ChatGPT 5.5 Pro a résolu des problèmes ouverts en théorie des nombres que des mathématiciens travaillaient depuis des années. Le modèle a amélioré une borne exponentielle en borne polynomiale en moins d'une heure, avec zéro intervention humaine.
Le problème : les LLM n'ont pas « compris » la maths au sens humain. Ils ont appliqué des transformations syntaxiques à vitesse surhumaine. C'est comme confier à un moteur diesel un trajet qu'un pilote mettait trois ans à optimiser — le diesel l'expédie en 60 minutes, mais sans intention ni conscience.
Le problème : les LLM n'ont pas « compris » la maths au sens humain.

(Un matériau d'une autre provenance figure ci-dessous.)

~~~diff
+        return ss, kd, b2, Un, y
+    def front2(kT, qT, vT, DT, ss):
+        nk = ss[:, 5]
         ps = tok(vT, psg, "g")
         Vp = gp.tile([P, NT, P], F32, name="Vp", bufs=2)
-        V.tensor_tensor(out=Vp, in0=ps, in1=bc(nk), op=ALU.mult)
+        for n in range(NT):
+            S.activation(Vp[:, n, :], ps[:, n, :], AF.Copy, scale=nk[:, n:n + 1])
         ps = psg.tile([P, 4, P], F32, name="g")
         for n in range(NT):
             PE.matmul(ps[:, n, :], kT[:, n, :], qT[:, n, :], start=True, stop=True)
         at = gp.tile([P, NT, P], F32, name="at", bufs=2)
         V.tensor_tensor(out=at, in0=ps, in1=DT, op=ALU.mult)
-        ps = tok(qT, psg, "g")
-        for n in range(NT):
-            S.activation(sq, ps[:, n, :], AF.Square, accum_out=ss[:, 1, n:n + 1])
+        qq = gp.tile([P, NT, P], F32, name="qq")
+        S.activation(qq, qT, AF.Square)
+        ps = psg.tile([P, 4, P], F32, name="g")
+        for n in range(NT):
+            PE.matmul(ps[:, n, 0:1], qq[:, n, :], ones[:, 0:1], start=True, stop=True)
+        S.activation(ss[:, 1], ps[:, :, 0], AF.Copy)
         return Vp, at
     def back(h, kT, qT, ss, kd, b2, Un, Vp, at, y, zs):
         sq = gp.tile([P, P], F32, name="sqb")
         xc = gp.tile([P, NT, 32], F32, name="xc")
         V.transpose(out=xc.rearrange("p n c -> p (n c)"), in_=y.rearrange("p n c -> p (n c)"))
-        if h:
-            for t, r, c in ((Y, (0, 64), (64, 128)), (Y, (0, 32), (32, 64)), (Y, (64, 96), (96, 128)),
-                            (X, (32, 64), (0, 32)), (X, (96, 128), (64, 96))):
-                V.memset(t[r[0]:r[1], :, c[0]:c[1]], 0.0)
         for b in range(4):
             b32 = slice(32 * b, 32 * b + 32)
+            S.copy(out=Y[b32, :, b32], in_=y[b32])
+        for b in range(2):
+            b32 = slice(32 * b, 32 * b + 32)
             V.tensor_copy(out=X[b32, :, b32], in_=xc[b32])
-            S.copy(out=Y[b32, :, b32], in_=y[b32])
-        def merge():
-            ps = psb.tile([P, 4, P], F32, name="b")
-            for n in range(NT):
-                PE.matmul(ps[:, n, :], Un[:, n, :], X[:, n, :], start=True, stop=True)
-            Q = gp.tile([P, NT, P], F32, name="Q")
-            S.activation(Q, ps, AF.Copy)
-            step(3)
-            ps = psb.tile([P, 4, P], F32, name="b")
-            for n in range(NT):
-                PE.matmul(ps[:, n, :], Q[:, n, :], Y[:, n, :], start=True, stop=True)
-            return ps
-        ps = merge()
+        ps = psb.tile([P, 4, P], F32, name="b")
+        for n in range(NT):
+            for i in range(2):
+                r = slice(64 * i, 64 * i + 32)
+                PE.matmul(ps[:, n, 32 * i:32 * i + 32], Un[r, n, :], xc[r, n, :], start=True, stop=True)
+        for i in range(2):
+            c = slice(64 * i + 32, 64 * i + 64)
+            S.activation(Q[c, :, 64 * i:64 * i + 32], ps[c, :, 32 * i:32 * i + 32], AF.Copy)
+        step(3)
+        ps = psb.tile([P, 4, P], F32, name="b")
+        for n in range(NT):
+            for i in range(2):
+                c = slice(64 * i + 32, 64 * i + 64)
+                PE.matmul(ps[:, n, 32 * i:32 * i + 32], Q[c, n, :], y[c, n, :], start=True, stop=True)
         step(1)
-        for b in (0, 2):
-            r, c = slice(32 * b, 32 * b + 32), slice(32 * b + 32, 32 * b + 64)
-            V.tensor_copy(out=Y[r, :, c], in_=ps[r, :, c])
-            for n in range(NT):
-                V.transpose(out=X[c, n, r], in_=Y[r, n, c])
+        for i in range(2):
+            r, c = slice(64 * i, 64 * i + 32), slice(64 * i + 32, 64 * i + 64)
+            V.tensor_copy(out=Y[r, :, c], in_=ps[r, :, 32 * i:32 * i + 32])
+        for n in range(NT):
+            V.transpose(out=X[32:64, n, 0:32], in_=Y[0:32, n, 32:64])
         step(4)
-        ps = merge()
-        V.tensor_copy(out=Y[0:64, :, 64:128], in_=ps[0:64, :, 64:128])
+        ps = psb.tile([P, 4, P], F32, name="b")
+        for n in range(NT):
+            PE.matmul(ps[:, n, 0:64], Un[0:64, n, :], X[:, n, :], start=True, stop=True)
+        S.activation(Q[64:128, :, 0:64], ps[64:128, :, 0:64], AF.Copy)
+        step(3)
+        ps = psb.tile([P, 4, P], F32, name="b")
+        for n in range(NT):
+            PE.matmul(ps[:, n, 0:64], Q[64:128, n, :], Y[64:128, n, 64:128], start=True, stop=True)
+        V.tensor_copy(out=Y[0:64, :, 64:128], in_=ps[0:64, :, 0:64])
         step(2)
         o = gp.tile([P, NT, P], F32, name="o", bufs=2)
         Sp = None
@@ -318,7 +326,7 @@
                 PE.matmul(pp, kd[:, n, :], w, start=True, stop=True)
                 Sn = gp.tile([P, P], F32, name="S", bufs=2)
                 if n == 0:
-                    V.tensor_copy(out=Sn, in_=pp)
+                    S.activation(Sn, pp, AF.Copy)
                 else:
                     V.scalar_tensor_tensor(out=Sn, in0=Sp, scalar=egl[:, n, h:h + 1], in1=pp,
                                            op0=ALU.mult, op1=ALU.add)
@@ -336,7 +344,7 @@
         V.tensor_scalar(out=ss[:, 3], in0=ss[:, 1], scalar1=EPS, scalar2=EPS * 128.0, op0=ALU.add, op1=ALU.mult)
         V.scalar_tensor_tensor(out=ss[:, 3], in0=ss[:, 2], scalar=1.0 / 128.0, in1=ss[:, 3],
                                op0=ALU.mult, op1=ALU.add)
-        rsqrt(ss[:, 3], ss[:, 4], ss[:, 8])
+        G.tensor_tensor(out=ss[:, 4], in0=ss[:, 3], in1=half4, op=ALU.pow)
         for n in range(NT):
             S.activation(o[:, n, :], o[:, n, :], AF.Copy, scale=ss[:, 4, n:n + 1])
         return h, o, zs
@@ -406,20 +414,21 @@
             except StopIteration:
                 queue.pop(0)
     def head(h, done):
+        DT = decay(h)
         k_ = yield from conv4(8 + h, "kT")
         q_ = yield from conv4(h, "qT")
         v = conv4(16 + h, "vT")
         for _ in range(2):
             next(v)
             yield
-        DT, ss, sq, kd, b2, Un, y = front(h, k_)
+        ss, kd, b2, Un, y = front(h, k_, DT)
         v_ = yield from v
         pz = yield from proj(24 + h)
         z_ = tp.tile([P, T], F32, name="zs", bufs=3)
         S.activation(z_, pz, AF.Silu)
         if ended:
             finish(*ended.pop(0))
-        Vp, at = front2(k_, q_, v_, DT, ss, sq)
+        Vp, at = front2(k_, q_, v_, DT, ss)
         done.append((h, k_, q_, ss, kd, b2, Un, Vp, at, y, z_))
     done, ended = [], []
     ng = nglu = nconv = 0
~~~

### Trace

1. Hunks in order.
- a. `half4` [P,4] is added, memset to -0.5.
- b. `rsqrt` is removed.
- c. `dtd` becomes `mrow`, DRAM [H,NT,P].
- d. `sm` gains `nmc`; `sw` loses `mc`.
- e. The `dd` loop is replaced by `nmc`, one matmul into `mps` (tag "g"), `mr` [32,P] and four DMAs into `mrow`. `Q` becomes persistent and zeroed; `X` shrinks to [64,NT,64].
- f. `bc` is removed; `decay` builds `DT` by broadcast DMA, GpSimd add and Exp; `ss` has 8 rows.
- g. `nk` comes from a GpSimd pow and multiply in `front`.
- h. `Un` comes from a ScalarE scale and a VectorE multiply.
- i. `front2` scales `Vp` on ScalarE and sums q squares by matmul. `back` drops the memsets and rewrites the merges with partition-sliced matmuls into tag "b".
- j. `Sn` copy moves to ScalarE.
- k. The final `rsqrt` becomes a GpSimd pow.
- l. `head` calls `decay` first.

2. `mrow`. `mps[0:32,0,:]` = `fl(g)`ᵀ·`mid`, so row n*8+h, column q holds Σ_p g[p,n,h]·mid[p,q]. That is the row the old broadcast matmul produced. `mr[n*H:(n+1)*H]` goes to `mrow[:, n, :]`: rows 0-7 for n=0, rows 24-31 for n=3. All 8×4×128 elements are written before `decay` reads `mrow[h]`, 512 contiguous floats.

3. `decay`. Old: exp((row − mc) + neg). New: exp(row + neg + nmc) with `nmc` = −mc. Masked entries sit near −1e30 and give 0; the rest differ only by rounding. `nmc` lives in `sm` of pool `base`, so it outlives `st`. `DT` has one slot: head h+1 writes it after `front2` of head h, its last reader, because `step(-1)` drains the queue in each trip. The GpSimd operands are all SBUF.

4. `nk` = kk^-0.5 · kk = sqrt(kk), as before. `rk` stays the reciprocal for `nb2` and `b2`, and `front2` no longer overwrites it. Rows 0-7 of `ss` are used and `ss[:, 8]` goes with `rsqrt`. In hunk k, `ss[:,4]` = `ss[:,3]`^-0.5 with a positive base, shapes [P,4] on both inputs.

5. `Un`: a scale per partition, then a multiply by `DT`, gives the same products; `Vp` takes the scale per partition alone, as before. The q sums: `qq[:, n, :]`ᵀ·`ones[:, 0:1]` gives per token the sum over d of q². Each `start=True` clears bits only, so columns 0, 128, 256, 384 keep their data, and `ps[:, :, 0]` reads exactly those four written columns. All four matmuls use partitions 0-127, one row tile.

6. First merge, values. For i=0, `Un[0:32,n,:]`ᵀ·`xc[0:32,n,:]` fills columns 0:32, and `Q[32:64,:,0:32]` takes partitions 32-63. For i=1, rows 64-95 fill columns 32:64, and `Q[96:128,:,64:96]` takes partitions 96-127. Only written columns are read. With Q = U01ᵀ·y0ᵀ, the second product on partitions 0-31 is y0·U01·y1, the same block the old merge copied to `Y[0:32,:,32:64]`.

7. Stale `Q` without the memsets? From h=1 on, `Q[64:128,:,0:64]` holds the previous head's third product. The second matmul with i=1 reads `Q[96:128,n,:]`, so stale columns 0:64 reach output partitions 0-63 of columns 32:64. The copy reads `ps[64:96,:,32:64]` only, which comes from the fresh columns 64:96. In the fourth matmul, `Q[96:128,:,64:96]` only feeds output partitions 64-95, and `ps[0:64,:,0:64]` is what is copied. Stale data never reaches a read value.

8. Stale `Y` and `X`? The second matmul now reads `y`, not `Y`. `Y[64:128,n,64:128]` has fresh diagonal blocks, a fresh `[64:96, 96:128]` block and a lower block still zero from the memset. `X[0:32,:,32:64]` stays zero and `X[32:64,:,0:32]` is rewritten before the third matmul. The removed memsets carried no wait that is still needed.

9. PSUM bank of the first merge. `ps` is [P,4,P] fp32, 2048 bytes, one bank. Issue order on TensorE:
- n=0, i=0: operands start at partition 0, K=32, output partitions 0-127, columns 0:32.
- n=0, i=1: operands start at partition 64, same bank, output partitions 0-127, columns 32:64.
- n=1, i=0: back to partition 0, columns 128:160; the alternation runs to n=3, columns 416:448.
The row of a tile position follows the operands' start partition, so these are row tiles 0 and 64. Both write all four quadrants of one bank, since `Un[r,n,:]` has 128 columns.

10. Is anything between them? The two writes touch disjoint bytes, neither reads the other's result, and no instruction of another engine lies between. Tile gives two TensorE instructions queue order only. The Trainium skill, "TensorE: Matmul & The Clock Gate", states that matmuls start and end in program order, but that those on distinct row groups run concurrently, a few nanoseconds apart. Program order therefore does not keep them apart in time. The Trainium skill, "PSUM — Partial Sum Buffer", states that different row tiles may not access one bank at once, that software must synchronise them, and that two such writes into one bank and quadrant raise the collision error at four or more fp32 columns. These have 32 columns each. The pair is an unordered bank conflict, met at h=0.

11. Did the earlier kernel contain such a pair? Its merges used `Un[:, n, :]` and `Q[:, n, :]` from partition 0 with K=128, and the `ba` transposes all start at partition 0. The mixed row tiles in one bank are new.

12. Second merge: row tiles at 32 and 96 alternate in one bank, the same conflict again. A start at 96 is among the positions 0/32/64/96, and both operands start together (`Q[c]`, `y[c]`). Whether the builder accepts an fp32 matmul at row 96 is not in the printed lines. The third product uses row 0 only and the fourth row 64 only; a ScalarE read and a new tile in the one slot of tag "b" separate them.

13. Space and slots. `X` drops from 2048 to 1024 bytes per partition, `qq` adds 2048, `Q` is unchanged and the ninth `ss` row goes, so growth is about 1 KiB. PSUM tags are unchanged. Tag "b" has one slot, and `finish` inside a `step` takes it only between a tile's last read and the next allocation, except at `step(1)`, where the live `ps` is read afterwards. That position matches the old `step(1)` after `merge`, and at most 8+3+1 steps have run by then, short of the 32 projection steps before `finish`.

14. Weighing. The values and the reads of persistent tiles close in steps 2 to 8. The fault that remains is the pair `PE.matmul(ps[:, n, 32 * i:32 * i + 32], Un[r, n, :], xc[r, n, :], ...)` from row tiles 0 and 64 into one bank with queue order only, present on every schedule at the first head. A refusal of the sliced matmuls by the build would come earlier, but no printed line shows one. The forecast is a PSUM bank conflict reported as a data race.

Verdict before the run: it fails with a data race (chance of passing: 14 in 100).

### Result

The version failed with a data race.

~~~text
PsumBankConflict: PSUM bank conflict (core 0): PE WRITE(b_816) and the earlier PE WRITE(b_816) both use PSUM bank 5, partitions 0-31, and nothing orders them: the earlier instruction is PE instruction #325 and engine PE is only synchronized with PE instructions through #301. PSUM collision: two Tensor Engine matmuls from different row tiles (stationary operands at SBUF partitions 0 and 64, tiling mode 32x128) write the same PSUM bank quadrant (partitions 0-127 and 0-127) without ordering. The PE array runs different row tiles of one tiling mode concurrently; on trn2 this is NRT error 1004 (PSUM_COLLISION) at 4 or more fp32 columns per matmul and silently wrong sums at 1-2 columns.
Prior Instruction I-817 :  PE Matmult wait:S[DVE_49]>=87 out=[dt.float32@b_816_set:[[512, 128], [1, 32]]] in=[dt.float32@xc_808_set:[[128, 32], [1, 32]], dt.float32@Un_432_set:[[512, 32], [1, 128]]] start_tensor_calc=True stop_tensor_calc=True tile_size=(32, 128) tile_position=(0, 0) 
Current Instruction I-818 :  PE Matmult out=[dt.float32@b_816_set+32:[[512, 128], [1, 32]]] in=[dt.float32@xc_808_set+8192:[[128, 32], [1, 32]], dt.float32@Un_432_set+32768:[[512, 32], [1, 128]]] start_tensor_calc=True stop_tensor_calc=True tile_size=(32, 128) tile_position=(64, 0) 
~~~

Timothy Gowers, médailliste Fields, tire une conclusion crue : la contribution mathématique digne de ce nom, c'est désormais « prouver ce que les LLM ne peuvent pas ». Le seuil s'effondre. Le benchmark humain se déplace. Les idées « originales » selon MIT ne sortent plus d'un cerveau, mais d'une distribution de poids.
Dans 12-24 mois, cette trajectoire posera un vrai problème : si l'IA atteint PhD-level sur les mathématiques appliquées (crypto, optimisation, finance), les portes des labs se ferment. Les universités doivent redéfinir avant novembre 2025 ce qui compte comme « recherche » versus « exécution IA ».
Ce n'est pas un exploit. C'est une reclassification.